In the immediate wake of the disaster, the family found some relief in an unexpected place: an Everett tattoo parlor where every member of the family had something created in honor of Katie and Shane and the boys.

“We were in shock. We didn’t know what to do with ourselves,” Karen said. “But it ended up being therapy.”

Tom’s tattoo is a portrait of his daughter and her family. “I couldn’t look at photos, but I can look at this,” said Tom, pointing to his leg, where Katie and her family are inked across the front of his right shin. “This is my way of keeping them with me.”

Because Katie and her boys loved Disney, Karen’s leg bears a tattoo of Disney’s Cinderella Castle.

‘We cry every day’

At a grief-support group in Arlington that Karen attends with her daughter Jessica Lutz, she’s seen how differently people handle loss.

At the same time, she’s learned there are shared, almost universal reactions. Karen first thought she was just getting old when she couldn’t remember simple things, but she learned from other survivors that short-term memory loss is common.

So, too, is insomnia, and many Oso survivors have found they can’t sleep, she said. Some have resigned themselves to reading, watching movies and doing puzzles at night. Others, like Tom, have accepted pharmaceutical remedies.

They’ve all learned, too, that time doesn’t diminish the pain.

“It’s like a dagger when someone says it should be better now that a year has passed. A year is not very long, and even so this is a pain that will never leave. This is now our life,” Karen said.

“People ask how you are and you can’t tell them the truth,” Tom said. “They don’t want to hear about how painful it is. They wouldn’t believe it.”

“We cry every day,” Karen said.

They are among many other survivors who have filed lawsuits against Snohomish County and the state, claiming the landslide could have been predicted and many of the deaths were preventable.

“It’s not about the money,” Karen said. “There is no way Katie would have lived there if she’d known the risks, but someone knew the risks, and we don’t want other families to go through what we’ve been through.”

Tom and Karen had been the primary sitters for Hunter and Wyatt and three of their four other grandchildren.

Every day, one of them would pick up all of the children from their schools in Arlington, bring them home and care for the swarm of kids until their parents picked them up.

If the responsibility for caring for those other grandchildren hadn’t been theirs, both said they don’t know what they would have done.

“If it weren’t for these three,” said Karen, gesturing to the other young grandchildren they care for – Peighton, Basia and Liam, “we would never have gotten out of bed.”

One of the Pszonkas’ favorite places to take the grandchildren now is the playground at Northwest Children’s School in Arlington dedicated to Hunter and Wyatt.
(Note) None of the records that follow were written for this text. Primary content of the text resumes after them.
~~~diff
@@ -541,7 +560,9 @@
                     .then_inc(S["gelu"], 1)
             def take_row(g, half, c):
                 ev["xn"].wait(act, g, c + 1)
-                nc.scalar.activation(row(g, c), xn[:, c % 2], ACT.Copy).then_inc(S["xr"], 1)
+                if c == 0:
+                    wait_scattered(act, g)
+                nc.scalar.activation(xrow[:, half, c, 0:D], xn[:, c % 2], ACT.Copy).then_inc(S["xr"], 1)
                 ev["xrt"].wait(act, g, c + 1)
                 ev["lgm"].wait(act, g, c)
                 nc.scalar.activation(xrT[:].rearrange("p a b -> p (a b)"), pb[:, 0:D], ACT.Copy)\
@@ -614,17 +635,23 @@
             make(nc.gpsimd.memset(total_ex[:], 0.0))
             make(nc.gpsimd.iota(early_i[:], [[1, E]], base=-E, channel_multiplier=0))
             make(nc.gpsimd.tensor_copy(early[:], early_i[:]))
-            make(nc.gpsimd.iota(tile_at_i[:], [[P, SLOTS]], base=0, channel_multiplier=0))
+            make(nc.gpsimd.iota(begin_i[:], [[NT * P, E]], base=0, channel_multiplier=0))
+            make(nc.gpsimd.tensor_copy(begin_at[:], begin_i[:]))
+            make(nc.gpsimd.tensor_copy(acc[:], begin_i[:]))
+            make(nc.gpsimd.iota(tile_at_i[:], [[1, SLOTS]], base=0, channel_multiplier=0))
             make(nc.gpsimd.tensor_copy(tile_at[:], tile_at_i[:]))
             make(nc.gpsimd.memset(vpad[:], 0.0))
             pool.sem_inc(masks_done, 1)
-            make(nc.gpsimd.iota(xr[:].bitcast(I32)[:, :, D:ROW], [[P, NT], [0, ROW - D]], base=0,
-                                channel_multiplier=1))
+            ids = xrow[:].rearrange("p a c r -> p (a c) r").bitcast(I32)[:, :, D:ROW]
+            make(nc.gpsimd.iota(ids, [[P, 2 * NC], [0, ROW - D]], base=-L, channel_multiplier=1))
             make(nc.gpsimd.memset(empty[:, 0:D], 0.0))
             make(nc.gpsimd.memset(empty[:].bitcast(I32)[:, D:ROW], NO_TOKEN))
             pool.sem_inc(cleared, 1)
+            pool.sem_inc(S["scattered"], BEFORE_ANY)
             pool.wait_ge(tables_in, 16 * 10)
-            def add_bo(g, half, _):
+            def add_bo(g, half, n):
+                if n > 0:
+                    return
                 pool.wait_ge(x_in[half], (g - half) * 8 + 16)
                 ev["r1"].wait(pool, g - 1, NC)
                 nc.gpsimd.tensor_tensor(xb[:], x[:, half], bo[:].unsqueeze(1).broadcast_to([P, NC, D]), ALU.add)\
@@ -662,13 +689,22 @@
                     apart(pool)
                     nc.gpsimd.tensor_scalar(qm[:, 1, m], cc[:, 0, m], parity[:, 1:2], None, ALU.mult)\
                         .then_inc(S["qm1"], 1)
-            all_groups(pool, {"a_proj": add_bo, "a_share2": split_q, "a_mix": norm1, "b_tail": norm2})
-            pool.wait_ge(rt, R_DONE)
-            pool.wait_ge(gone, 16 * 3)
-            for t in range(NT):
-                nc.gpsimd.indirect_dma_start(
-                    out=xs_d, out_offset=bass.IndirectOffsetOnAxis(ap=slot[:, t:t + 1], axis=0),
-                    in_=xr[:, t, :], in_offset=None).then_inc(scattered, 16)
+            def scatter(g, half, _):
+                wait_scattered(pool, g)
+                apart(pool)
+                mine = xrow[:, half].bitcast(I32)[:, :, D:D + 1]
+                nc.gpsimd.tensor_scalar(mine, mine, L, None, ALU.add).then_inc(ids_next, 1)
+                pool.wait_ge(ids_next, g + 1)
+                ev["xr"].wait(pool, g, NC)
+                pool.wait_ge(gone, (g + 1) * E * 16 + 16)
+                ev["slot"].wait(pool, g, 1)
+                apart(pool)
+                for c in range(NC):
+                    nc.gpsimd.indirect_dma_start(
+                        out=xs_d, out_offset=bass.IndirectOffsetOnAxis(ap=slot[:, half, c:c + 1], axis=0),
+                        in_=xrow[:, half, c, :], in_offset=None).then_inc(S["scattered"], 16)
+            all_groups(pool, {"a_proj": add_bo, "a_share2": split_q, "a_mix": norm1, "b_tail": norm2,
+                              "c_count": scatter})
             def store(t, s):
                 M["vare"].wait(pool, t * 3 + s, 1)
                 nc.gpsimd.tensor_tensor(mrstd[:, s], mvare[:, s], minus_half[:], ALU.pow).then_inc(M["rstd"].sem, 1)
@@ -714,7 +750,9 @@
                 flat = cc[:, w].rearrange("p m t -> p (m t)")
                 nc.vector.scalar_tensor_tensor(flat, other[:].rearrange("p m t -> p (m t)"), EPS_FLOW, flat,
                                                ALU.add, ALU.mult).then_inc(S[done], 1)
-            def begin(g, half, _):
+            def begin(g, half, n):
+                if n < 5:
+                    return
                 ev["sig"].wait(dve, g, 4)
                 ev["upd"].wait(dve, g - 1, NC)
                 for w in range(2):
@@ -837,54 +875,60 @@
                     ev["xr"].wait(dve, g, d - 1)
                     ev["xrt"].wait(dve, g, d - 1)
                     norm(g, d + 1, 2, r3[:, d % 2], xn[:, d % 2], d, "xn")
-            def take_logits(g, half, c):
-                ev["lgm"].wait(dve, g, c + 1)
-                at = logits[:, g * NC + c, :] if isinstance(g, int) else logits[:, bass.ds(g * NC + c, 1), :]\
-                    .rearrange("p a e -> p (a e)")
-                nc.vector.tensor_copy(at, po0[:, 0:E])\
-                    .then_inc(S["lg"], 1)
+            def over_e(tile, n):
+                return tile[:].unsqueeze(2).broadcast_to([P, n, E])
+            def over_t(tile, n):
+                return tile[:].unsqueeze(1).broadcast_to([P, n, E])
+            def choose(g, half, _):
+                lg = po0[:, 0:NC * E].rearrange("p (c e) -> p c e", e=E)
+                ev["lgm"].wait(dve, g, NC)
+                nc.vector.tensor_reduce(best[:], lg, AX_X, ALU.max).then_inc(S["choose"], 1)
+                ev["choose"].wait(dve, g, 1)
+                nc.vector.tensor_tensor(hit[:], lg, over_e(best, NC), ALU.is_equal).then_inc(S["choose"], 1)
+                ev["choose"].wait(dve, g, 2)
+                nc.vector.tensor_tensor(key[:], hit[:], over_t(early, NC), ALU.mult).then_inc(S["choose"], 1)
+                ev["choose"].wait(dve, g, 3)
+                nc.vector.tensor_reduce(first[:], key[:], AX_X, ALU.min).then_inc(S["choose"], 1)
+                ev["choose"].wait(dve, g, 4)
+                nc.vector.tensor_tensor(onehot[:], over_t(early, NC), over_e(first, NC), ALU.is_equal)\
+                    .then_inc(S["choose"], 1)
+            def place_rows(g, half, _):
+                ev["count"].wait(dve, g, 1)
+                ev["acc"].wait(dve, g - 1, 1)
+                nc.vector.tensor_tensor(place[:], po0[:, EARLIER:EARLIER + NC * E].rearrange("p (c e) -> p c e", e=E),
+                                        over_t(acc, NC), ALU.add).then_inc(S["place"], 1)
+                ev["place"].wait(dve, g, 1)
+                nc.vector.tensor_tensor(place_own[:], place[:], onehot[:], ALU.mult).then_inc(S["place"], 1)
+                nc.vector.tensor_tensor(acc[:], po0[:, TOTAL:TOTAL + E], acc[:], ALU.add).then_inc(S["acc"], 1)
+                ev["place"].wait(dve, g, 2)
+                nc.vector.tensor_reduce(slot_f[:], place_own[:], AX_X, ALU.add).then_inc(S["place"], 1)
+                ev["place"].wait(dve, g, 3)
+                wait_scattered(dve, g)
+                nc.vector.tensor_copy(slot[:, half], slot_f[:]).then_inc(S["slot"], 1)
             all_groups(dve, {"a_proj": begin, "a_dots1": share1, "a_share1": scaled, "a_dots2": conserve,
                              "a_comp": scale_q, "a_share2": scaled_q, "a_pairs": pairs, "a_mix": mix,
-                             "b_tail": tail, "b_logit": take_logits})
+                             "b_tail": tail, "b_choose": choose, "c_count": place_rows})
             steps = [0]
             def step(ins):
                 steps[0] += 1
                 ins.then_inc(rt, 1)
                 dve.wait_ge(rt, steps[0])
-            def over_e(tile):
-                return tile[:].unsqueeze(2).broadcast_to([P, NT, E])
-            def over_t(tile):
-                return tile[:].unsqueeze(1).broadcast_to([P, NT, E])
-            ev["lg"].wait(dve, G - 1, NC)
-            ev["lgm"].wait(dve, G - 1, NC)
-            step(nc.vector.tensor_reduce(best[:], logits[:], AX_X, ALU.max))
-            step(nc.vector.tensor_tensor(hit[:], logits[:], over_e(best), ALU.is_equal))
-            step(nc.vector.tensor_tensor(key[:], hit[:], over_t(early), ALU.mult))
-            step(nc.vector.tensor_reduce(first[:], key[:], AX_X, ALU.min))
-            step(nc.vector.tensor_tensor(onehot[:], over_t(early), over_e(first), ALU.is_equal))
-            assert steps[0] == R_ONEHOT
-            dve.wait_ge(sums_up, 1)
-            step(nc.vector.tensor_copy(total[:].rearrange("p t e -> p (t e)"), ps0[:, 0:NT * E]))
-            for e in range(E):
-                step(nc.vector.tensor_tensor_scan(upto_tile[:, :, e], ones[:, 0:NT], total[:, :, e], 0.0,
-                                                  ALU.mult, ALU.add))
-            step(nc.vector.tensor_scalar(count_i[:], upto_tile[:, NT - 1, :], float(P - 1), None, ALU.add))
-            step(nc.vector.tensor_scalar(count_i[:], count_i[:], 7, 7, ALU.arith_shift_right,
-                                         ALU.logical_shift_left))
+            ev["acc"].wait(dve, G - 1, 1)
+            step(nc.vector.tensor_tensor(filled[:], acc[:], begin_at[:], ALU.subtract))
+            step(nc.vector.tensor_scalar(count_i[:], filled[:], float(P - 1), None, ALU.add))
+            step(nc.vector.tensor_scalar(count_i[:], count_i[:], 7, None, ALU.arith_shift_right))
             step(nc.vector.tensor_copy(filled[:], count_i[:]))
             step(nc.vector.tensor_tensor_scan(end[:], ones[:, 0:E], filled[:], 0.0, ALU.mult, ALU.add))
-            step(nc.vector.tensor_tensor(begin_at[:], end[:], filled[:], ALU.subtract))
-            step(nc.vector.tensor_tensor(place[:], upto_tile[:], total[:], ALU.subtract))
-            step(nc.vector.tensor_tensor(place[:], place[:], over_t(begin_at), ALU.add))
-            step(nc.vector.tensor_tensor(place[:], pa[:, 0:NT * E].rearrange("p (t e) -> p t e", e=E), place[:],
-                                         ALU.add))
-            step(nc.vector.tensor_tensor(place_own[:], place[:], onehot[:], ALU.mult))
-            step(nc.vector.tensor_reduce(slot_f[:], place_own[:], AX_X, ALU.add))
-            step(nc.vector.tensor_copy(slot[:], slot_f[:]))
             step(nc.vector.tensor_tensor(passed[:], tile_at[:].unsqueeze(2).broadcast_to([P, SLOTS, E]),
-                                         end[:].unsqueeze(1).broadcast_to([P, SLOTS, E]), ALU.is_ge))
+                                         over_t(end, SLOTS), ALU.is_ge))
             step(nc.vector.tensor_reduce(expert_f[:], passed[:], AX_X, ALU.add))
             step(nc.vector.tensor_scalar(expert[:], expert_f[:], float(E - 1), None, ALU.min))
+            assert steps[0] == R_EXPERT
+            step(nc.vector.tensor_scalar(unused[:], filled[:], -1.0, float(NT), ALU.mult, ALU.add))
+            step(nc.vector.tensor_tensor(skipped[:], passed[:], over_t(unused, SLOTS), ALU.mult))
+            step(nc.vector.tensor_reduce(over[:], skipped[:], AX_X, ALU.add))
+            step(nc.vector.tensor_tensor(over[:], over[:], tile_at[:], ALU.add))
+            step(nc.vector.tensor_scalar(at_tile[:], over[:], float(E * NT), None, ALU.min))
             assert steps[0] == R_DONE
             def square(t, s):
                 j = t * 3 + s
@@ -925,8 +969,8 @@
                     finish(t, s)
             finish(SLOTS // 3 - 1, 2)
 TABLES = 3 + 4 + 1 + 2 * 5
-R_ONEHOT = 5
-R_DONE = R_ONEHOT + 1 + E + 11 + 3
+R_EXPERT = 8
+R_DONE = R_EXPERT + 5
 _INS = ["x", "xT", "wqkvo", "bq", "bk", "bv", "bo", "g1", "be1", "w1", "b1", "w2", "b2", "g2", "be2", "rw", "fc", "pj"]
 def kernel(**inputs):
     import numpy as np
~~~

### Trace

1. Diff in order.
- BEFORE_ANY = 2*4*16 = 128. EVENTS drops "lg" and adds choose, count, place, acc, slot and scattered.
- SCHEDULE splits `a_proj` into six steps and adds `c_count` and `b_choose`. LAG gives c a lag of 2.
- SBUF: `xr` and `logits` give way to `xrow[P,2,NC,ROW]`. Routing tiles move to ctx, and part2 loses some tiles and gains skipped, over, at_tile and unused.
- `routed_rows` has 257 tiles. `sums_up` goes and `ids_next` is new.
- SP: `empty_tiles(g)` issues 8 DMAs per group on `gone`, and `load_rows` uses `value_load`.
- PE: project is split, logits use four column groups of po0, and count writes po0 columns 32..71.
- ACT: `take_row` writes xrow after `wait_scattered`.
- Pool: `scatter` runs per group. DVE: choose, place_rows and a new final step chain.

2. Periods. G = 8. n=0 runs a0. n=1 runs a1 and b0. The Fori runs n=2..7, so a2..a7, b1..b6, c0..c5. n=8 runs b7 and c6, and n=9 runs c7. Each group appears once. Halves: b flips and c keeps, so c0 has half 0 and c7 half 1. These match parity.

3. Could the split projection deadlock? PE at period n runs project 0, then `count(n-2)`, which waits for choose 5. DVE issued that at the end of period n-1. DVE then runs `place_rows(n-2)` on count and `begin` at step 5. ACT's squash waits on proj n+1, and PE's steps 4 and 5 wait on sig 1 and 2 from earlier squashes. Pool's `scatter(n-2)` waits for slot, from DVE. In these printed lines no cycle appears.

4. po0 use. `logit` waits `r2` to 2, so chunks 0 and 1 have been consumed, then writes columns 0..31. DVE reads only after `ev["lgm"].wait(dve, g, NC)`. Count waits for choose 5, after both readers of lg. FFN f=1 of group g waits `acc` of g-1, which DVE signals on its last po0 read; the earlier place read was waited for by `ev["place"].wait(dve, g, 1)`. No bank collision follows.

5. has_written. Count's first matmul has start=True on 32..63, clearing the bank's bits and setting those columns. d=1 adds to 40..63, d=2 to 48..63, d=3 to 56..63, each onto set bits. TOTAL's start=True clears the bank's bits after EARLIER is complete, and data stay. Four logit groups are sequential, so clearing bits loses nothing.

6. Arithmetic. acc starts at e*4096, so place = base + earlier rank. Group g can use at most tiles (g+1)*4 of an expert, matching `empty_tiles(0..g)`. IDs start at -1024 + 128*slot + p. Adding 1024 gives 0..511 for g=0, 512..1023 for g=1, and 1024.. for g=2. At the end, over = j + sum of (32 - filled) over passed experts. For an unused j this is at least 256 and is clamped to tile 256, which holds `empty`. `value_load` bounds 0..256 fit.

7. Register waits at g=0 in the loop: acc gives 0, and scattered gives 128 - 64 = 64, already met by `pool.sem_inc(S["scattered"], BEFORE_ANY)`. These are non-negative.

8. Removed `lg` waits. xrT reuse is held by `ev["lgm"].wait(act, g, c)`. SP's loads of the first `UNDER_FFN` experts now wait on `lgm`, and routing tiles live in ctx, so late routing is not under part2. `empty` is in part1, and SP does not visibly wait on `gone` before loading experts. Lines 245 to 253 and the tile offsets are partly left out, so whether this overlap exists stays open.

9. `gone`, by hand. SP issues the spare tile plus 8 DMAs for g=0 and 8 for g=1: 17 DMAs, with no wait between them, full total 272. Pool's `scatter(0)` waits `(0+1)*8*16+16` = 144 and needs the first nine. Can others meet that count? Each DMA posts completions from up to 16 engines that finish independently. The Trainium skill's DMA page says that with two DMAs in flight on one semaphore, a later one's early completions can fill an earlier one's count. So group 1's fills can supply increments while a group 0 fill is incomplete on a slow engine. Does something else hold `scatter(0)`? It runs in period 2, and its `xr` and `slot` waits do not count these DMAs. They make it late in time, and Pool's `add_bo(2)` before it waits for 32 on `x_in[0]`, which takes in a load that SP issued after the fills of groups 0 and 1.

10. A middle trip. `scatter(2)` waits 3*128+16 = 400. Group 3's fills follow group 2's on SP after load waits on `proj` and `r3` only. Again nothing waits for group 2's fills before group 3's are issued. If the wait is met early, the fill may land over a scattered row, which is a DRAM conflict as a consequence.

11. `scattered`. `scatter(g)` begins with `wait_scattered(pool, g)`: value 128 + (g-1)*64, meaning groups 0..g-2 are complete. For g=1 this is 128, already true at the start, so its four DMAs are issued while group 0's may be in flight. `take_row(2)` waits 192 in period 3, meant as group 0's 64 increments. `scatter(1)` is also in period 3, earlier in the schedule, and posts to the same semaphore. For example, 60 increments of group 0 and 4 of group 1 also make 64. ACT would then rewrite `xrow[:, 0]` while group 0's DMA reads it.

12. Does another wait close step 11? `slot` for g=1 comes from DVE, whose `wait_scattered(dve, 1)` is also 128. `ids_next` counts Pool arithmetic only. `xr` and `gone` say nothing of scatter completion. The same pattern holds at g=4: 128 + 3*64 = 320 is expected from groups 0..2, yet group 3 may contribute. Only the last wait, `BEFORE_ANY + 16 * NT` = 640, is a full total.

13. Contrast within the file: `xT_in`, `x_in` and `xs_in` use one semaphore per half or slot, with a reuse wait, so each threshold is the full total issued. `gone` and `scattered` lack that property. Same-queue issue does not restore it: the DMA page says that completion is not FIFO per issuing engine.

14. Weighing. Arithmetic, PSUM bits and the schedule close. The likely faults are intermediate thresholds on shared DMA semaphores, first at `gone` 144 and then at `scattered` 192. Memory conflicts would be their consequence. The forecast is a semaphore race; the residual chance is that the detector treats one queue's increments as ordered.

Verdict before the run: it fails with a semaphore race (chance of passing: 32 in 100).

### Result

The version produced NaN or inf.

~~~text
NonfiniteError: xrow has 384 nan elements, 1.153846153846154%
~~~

It makes Karen happy to hear kids laughing and to know that children who never knew her grandsons will play there for years to come.

She and Tom hold on to the memories of Hunter, Wyatt, Katie, Shane, JuDee and Lou, and they cherish a few small items, some recovered from the mud.

They have Katie’s and Shane’s driver’s licenses and Katie’s purse. Tom treasures Hunter’s football, found at the slide site. And Karen carries with her a pillow made from Wyatt’s blanket, left behind at his parents’ glass shop.

“He left this for me,” she says, burying her face into the pillow and breathing in the now faint smell of the little boy’s scent. “He knew his grandma would need it.”